Wahre Helden: Das sind die Balkan-Tierärzte mit Herz

Familie Jašarević (von links nach rechts): Emin mit dem Kater Kenzo, Zerina, Mirsad und Edin mit der Katze Emma. (FOTO: KOSMO)

Mirsad Jašarević:
„Es darf nicht zur Routine werden”

Es kommt nicht jeden Tag vor, dass man eine Ordination betritt, die von einer ganzen Familie geführt wird. Aber genau das ist der Fall in der „Tierambulanz Prater”, die Mirsad Jašarević mit seiner Frau Zerina, den Söhnen Emin und Edin und der Tochter Enida betreibt. Auch wenn sie nicht alle Tierärzte sind, ist ihnen eines gemeinsam: eine große Liebe zu Tieren.
„Meine Frau und ich sind 1992 mit unseren beiden Söhnen Emin und Edin als Flüchtlinge aus Brčko nach Österreich gekommen.
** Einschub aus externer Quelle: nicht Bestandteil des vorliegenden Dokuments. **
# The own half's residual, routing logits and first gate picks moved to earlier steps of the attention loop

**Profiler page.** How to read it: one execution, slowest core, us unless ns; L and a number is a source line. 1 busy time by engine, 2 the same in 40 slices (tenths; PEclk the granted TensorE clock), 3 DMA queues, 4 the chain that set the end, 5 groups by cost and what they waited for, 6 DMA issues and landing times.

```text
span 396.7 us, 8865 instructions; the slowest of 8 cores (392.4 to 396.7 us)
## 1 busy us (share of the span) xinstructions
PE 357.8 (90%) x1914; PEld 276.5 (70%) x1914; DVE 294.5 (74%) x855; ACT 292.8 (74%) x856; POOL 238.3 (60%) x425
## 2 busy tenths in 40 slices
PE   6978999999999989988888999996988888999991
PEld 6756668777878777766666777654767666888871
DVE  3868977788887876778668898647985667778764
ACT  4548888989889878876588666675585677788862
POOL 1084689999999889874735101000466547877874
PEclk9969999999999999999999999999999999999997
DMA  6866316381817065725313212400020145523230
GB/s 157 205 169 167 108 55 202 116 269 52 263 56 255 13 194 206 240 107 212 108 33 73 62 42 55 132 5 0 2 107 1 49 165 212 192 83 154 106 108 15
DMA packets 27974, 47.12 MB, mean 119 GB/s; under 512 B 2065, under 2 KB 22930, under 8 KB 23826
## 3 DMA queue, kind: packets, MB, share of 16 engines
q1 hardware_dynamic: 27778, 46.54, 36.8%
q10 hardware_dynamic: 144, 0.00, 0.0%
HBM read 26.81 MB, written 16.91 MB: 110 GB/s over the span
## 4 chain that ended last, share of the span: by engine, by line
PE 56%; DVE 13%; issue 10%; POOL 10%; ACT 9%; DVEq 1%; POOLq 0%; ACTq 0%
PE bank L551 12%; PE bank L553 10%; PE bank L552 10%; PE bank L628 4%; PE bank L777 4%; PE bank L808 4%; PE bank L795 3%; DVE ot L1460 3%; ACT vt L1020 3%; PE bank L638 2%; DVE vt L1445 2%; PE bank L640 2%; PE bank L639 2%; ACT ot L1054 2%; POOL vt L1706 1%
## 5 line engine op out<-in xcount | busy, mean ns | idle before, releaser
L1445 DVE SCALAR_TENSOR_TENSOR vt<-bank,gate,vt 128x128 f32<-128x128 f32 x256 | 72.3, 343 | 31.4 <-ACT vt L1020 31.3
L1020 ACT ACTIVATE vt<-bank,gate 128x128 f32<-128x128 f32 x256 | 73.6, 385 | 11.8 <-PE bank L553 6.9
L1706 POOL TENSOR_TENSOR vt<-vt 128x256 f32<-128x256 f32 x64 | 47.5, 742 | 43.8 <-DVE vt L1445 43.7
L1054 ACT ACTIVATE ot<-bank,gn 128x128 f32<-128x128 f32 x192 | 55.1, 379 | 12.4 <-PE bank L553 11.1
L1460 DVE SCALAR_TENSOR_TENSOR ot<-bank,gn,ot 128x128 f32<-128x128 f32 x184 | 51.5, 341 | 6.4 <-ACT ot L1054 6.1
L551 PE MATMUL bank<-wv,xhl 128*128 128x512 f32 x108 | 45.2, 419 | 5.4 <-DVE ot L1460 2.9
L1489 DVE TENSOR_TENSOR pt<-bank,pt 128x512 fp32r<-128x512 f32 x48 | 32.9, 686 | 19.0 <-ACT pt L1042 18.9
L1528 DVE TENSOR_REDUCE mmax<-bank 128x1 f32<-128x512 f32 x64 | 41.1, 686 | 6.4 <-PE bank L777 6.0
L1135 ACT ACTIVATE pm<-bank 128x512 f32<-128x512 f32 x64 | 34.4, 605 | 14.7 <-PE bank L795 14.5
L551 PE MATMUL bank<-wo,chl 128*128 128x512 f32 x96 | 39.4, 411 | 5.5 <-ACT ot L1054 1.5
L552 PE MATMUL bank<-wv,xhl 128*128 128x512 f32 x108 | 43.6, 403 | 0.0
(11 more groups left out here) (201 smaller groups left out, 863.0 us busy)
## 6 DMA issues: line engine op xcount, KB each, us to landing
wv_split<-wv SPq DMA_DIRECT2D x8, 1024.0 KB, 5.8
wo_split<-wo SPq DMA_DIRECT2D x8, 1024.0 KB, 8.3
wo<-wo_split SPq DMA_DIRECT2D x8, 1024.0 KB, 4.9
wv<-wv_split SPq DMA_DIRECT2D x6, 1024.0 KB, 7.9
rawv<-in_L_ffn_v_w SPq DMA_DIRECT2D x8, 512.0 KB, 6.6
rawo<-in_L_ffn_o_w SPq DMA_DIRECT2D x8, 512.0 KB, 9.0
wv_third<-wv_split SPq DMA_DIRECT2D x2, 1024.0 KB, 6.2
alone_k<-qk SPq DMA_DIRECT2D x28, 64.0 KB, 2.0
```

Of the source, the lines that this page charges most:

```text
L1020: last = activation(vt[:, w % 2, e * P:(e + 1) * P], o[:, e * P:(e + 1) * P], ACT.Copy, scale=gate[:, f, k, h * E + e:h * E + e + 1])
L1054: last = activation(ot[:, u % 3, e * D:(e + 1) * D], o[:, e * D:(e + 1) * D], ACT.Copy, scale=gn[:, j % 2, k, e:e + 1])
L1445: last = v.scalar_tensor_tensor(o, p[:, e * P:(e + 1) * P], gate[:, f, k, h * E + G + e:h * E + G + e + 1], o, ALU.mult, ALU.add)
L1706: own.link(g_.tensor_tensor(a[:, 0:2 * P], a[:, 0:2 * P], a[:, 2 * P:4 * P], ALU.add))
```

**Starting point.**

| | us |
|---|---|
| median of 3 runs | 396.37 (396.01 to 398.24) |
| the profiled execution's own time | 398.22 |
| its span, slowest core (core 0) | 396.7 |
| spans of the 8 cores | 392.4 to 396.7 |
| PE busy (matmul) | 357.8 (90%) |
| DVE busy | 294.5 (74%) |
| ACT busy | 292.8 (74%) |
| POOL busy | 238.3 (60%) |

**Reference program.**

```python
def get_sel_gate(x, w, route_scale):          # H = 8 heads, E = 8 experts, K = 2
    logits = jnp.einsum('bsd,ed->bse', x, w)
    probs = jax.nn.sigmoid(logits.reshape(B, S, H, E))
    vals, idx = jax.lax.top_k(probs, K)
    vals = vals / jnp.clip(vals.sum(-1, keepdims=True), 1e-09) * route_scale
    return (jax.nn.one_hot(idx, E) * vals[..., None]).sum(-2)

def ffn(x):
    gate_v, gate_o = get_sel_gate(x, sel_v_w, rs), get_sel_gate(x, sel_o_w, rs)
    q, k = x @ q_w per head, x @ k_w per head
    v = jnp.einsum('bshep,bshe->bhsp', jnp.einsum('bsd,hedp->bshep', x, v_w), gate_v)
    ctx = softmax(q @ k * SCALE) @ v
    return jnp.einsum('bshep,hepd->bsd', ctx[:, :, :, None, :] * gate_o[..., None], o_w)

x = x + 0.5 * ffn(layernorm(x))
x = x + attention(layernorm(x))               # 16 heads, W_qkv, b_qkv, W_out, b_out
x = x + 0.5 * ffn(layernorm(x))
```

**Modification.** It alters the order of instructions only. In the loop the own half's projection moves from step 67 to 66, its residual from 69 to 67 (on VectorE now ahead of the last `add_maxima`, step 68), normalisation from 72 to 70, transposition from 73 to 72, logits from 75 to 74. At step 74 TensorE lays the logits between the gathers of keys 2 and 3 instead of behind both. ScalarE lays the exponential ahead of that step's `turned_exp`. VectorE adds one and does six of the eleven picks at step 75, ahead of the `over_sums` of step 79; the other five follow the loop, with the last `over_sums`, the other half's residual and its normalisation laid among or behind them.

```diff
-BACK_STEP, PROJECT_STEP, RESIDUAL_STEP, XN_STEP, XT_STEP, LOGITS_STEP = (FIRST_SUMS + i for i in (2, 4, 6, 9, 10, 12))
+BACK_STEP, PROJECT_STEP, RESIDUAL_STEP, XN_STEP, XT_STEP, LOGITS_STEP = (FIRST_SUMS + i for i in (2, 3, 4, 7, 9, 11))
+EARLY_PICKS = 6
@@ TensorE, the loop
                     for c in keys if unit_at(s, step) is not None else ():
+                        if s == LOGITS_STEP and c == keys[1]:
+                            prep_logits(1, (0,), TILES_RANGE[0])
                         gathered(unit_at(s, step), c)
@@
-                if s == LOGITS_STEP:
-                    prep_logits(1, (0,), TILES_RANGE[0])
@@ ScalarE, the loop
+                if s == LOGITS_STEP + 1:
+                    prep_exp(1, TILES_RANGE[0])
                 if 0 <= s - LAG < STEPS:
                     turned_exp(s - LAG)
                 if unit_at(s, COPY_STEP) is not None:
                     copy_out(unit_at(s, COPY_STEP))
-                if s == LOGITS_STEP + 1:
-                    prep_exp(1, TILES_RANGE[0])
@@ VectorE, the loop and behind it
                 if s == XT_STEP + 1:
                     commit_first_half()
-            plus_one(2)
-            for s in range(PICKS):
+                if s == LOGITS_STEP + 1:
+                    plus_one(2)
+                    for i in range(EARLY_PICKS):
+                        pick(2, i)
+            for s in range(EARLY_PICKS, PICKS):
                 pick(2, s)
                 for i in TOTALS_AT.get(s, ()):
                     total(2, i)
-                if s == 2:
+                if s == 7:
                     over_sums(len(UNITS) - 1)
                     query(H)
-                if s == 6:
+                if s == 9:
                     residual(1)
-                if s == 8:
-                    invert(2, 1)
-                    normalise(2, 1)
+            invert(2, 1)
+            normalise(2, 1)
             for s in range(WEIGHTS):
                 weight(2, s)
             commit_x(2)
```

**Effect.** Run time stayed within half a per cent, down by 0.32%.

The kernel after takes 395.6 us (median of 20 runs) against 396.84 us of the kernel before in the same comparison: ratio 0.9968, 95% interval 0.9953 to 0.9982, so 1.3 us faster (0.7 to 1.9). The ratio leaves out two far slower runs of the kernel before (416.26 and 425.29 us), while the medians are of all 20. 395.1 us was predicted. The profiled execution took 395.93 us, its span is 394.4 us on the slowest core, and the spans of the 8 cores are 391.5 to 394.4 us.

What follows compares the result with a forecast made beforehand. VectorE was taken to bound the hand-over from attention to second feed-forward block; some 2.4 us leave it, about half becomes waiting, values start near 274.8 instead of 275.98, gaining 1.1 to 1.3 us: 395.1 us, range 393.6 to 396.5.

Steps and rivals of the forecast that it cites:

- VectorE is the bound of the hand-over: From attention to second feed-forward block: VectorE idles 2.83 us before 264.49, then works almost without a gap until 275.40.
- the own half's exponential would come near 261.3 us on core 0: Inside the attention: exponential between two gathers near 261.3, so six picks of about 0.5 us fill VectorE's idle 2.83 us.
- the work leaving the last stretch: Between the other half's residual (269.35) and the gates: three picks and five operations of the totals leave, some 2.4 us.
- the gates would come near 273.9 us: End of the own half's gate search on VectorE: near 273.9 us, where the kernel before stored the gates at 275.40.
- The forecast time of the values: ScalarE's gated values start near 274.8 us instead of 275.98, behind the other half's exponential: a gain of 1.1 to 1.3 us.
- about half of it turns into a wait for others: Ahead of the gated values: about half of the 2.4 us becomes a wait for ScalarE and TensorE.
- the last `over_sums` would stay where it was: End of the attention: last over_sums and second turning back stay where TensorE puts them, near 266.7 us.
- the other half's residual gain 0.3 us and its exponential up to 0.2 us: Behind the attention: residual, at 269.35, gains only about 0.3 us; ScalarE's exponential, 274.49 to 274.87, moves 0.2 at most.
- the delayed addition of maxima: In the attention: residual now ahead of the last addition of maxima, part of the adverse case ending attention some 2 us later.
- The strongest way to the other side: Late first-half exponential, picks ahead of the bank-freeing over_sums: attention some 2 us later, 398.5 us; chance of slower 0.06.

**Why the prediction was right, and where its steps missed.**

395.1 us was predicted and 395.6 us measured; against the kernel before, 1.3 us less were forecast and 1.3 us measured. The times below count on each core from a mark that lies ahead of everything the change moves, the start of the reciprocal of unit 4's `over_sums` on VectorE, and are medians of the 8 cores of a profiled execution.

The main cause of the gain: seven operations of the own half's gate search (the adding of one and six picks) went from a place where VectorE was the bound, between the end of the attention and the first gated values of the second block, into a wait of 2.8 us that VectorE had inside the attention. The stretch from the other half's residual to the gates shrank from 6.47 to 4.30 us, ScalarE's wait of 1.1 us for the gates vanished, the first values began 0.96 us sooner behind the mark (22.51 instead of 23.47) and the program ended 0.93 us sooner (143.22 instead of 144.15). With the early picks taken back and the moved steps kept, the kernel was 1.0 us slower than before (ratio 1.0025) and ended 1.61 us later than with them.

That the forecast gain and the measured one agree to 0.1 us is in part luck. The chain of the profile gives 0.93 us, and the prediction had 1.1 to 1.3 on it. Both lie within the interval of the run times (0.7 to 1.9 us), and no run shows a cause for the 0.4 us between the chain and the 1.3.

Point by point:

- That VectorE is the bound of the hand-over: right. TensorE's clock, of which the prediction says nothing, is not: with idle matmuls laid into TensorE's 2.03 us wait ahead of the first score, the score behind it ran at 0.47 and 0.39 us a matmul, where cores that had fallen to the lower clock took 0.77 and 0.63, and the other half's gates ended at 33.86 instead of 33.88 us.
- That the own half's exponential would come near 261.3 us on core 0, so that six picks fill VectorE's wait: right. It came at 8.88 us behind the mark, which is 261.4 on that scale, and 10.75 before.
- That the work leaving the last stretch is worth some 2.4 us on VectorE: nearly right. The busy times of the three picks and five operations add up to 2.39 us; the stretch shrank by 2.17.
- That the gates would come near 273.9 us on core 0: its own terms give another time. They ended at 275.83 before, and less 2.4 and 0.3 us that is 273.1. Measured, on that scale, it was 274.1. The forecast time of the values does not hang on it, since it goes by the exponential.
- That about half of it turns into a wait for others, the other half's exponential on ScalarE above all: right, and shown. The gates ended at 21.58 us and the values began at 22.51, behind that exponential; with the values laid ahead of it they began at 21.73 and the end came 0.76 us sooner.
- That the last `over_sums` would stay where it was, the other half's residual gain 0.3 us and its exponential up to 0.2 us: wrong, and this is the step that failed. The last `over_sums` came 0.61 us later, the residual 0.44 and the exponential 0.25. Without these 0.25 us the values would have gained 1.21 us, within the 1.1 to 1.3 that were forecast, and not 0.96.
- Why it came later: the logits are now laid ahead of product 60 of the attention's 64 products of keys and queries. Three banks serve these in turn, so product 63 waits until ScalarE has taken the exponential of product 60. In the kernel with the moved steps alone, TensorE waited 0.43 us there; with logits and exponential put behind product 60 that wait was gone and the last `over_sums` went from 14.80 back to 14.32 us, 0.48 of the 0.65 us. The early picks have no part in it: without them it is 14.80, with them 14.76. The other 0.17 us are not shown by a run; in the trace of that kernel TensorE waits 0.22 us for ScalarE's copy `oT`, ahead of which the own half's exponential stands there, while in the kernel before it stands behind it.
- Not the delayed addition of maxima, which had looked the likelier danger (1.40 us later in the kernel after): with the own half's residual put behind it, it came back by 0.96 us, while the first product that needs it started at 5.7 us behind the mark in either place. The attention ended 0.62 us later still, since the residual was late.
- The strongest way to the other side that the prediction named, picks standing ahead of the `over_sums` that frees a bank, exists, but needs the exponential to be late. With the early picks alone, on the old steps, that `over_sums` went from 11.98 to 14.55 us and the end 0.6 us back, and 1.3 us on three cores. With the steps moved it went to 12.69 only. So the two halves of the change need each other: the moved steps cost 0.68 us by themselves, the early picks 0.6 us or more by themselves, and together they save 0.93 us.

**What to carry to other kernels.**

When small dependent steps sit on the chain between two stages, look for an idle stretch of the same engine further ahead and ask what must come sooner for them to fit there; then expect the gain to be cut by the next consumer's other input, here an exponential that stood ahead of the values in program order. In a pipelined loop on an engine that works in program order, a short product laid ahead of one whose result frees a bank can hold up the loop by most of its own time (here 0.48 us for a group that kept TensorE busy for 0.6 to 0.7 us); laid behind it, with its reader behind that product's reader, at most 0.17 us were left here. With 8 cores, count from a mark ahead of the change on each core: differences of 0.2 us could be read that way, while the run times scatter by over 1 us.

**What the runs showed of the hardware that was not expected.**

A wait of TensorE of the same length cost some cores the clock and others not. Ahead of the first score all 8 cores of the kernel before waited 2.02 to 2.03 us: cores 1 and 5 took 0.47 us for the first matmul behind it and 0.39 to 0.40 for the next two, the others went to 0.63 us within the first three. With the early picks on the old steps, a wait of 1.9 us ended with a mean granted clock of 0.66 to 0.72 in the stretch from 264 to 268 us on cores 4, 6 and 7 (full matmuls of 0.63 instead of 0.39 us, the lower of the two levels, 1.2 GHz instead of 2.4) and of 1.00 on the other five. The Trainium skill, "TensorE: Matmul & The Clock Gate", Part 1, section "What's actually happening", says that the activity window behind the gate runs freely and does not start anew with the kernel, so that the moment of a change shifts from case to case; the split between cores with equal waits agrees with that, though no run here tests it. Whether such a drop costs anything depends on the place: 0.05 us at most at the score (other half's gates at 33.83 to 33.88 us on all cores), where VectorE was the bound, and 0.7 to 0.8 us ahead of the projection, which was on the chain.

Wie für alle Flüchtlinge war es auch für uns in den ersten Jahren schwer, aber wir haben unsere Kraft zusammengenommen, Deutsch gelernt und uns an die neue Kultur und Umgebung angepasst. Die veterinärmedizinische Fakultät hatte ich schon 1979 in Sarajevo abgeschlossen und habe bis zum Beginn des Krieges in der Tierarztstation in Brčko gearbeitet”, erzählt uns Mirsad.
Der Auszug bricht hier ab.